Probability mass function for the Good distribution

Description

Probability mass function for the Good distribution with parameters z and s.

Usage

dgood ( x , z , s )

Arguments

Details

The Good distribution has the probability mass function (pmf):

P(X=x)=(1/F(z,s)) \cdot (z^{(x+1)}/(x+1)^s),

where x = 0, 1, 2 \ldots. Parameter z should be within the interval (0,1), and parameter s in the reals. F(z,s) is the polylogarithm function:

F(z,s)=\sum_{i=1}^{\infty} z^n/n^s,

and acts in the pmf as the normalizing constant.

If F(z,s) does not converge (e.g., for large negative values of the parameter s), the following approximation is used instead:

F(z,s)\approx \Gamma(1-s) \cdot (-\log(z))^{(s-1)},

and dgood returns approximated probabilities:

P(X=x) \approx \exp((x+1) \cdot \log(z) - s \cdot \log(x+1)-\log(\Gamma(1-s))-(s-1) \cdot \log(-\log(z))).

Value

dgood gives the probability mass function for the Good distribution with parameters z and s. x should be a vector of non-negative integer quantiles. If x is non-integer and/or negative, dgood returns 0 with a warning. z and s can be vectors with values within the interval (0,1) and the reals respectively. If vector z has negative values and/or outside the interval (0,1), dgood returns NaN with a warning.

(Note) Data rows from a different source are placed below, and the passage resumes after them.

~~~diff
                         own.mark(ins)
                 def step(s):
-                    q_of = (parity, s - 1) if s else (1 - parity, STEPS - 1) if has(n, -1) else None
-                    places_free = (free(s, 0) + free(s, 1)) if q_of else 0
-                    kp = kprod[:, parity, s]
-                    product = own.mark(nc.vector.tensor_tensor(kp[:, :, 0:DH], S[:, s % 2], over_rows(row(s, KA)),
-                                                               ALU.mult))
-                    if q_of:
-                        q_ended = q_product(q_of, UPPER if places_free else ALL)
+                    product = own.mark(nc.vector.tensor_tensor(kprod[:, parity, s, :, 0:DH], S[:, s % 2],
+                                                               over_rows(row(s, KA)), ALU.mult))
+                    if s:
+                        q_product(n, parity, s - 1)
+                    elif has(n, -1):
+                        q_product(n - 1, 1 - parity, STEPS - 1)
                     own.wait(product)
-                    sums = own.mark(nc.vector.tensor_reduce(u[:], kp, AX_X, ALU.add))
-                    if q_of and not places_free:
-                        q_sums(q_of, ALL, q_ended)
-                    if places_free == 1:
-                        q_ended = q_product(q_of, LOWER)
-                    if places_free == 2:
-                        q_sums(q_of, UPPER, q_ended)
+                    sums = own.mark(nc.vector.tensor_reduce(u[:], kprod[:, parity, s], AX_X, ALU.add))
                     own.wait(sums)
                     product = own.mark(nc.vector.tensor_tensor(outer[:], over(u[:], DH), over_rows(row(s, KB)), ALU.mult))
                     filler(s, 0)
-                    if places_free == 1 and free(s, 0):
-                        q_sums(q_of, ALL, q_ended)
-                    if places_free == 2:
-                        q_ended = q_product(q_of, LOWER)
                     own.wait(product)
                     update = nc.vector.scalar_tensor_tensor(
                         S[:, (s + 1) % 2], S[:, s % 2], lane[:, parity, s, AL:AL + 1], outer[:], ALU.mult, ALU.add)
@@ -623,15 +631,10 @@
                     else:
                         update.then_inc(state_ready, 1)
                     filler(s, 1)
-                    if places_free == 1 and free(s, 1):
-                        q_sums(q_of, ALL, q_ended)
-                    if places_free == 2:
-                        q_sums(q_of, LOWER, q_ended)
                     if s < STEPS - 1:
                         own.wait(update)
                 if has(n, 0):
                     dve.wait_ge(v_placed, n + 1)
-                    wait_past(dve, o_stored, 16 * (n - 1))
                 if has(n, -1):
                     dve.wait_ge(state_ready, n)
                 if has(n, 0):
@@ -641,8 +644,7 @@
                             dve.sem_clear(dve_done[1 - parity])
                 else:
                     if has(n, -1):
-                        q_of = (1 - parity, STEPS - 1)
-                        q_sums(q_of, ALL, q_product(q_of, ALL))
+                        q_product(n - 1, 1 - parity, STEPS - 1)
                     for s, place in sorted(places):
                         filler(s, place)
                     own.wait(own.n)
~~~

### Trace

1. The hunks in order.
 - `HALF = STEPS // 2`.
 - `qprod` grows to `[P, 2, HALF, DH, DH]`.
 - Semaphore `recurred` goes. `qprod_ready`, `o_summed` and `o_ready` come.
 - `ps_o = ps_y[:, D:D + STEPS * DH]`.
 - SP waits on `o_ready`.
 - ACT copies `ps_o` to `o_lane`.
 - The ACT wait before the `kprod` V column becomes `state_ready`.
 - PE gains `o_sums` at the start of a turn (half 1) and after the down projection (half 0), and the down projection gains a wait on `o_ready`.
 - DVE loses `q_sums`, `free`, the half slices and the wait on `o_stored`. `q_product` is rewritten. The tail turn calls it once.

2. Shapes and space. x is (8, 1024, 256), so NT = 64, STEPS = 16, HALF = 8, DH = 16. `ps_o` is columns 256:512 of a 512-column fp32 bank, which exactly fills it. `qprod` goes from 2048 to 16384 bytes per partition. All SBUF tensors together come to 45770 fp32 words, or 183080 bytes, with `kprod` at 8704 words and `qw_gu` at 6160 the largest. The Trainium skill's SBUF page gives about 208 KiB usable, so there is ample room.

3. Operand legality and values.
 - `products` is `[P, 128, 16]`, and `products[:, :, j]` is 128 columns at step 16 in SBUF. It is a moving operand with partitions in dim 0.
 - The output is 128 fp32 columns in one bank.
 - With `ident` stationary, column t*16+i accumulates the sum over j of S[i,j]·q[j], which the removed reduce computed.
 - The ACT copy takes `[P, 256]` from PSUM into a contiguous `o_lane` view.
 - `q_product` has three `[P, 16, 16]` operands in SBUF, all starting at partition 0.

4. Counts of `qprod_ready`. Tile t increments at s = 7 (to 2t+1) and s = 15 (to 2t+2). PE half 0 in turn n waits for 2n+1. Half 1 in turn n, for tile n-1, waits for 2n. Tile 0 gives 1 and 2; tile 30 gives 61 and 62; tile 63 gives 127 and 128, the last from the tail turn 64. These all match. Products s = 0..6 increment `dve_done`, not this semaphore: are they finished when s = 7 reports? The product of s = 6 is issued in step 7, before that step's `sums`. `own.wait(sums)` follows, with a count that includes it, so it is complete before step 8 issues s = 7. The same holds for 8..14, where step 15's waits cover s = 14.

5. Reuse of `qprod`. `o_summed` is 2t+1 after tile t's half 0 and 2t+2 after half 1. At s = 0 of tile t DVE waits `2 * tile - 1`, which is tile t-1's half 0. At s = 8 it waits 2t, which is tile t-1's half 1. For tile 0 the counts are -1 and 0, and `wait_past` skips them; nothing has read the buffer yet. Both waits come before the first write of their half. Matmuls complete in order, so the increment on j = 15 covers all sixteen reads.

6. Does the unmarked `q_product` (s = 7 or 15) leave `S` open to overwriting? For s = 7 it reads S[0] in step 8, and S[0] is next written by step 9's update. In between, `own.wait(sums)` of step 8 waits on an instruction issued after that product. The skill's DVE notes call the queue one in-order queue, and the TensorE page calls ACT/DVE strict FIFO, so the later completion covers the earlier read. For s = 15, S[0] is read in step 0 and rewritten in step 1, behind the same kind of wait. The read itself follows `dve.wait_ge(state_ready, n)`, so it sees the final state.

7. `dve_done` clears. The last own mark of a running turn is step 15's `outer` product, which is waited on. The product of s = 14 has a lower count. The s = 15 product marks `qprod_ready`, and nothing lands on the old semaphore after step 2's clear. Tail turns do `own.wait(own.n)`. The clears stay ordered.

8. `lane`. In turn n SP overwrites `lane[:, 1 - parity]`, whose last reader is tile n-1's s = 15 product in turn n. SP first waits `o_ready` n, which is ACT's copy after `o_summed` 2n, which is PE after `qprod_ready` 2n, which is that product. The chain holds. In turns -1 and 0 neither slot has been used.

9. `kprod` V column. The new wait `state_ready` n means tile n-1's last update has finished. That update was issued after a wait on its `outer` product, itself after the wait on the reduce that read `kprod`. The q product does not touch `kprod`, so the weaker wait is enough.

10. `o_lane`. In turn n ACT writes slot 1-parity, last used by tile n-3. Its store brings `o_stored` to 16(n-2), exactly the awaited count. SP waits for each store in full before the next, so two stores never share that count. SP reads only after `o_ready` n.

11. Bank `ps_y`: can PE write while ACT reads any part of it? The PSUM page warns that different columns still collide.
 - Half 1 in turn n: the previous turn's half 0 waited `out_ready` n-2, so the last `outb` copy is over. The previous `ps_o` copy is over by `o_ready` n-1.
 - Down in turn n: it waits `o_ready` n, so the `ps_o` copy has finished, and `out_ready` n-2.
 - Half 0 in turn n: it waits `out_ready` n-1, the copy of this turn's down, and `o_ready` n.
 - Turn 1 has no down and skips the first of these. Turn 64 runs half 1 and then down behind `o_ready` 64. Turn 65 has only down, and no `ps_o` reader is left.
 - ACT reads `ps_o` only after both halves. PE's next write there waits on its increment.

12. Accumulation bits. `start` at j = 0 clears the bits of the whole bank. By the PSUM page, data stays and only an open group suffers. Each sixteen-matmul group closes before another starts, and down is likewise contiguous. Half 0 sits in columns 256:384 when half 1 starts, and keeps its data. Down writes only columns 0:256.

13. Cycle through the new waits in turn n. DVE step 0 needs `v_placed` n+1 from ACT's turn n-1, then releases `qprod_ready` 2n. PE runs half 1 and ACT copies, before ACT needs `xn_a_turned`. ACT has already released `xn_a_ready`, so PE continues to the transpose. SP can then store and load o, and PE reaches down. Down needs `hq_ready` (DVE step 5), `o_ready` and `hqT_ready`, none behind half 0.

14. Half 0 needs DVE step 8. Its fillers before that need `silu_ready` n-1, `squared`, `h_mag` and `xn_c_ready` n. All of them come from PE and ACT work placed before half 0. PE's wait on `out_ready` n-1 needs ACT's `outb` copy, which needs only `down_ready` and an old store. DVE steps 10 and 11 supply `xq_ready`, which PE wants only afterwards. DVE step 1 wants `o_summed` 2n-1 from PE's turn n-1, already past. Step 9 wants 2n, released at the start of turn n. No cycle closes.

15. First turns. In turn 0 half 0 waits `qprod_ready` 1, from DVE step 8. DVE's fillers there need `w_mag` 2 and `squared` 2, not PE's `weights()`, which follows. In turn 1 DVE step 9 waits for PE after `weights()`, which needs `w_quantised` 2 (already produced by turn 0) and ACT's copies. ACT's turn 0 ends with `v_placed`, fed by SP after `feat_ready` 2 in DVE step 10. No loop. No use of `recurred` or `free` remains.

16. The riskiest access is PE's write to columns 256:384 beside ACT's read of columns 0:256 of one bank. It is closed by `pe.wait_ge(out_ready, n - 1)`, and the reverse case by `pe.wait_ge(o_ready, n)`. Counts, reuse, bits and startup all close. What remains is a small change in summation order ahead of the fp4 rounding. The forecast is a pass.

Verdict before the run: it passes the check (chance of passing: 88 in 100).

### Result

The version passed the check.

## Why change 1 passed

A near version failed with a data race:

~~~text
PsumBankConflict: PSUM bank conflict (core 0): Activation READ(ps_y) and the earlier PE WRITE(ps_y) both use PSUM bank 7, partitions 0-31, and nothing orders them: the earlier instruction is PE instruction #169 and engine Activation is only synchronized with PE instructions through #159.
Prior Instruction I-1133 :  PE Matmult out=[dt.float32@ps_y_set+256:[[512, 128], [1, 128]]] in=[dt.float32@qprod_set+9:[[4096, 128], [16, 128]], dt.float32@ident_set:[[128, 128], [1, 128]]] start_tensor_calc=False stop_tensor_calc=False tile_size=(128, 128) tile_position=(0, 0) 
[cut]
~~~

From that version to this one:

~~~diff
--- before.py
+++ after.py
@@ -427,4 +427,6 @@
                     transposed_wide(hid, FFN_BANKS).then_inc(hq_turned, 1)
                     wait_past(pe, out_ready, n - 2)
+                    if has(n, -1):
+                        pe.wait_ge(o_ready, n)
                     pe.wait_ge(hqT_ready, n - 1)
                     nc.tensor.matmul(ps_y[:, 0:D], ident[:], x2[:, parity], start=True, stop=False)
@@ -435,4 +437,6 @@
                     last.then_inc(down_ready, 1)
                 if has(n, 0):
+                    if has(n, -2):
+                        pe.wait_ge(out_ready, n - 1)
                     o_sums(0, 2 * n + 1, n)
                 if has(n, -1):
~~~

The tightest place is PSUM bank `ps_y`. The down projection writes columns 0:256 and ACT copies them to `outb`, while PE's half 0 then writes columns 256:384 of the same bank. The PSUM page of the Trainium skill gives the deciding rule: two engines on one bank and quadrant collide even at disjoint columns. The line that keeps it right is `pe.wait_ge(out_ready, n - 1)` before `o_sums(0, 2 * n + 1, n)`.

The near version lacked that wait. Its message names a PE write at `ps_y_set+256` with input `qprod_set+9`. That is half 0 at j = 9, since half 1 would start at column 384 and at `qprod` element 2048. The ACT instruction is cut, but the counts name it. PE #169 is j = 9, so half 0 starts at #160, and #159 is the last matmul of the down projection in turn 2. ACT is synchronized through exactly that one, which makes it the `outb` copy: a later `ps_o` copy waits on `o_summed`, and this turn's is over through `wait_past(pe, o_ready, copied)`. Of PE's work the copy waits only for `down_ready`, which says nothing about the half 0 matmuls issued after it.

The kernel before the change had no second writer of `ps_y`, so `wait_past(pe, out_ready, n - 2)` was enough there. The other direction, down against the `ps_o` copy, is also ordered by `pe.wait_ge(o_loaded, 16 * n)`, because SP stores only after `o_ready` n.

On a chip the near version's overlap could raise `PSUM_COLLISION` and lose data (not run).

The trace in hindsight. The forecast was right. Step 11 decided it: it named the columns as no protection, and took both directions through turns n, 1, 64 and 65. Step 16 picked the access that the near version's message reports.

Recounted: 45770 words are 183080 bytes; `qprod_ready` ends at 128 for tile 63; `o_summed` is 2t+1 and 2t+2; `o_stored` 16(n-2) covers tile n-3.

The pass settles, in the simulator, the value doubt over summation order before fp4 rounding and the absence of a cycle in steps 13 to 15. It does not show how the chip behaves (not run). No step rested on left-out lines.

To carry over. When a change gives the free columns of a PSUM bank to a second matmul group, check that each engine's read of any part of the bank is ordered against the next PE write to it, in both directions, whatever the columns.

If function polylog from package copula returns Inf (e.g., for large negative values of parameter s), dgood uses the approximation described above for probabilities, and additionally returns an informative warning.

Author(s)

Jordi Tur, David Moriña, Pere Puig, Alejandra Cabaña, Argimiro Arratia, Amanda Fernández-Fontelo

References

Good, J. (1953). The population frequencies of species and the estimation of population parameters. Biometrika, 40: 237–264.

Zörnig, P. and Altmann, G. (1995). Unified representation of zipf distributions. Computational Statistics & Data Analysis, 19: 461–473.

Kulasekera, K.B. and Tonkyn, D. (1992). A new distribution with applications to survival dispersal anddispersion. Communication in Statistics - Simulation and Computation, 21: 499–518.

Doray, L.G. and Luong, A. (1997). Efficient estimators for the good family. Communications in Statistics - Simulation and Computation, 26: 1075–1088.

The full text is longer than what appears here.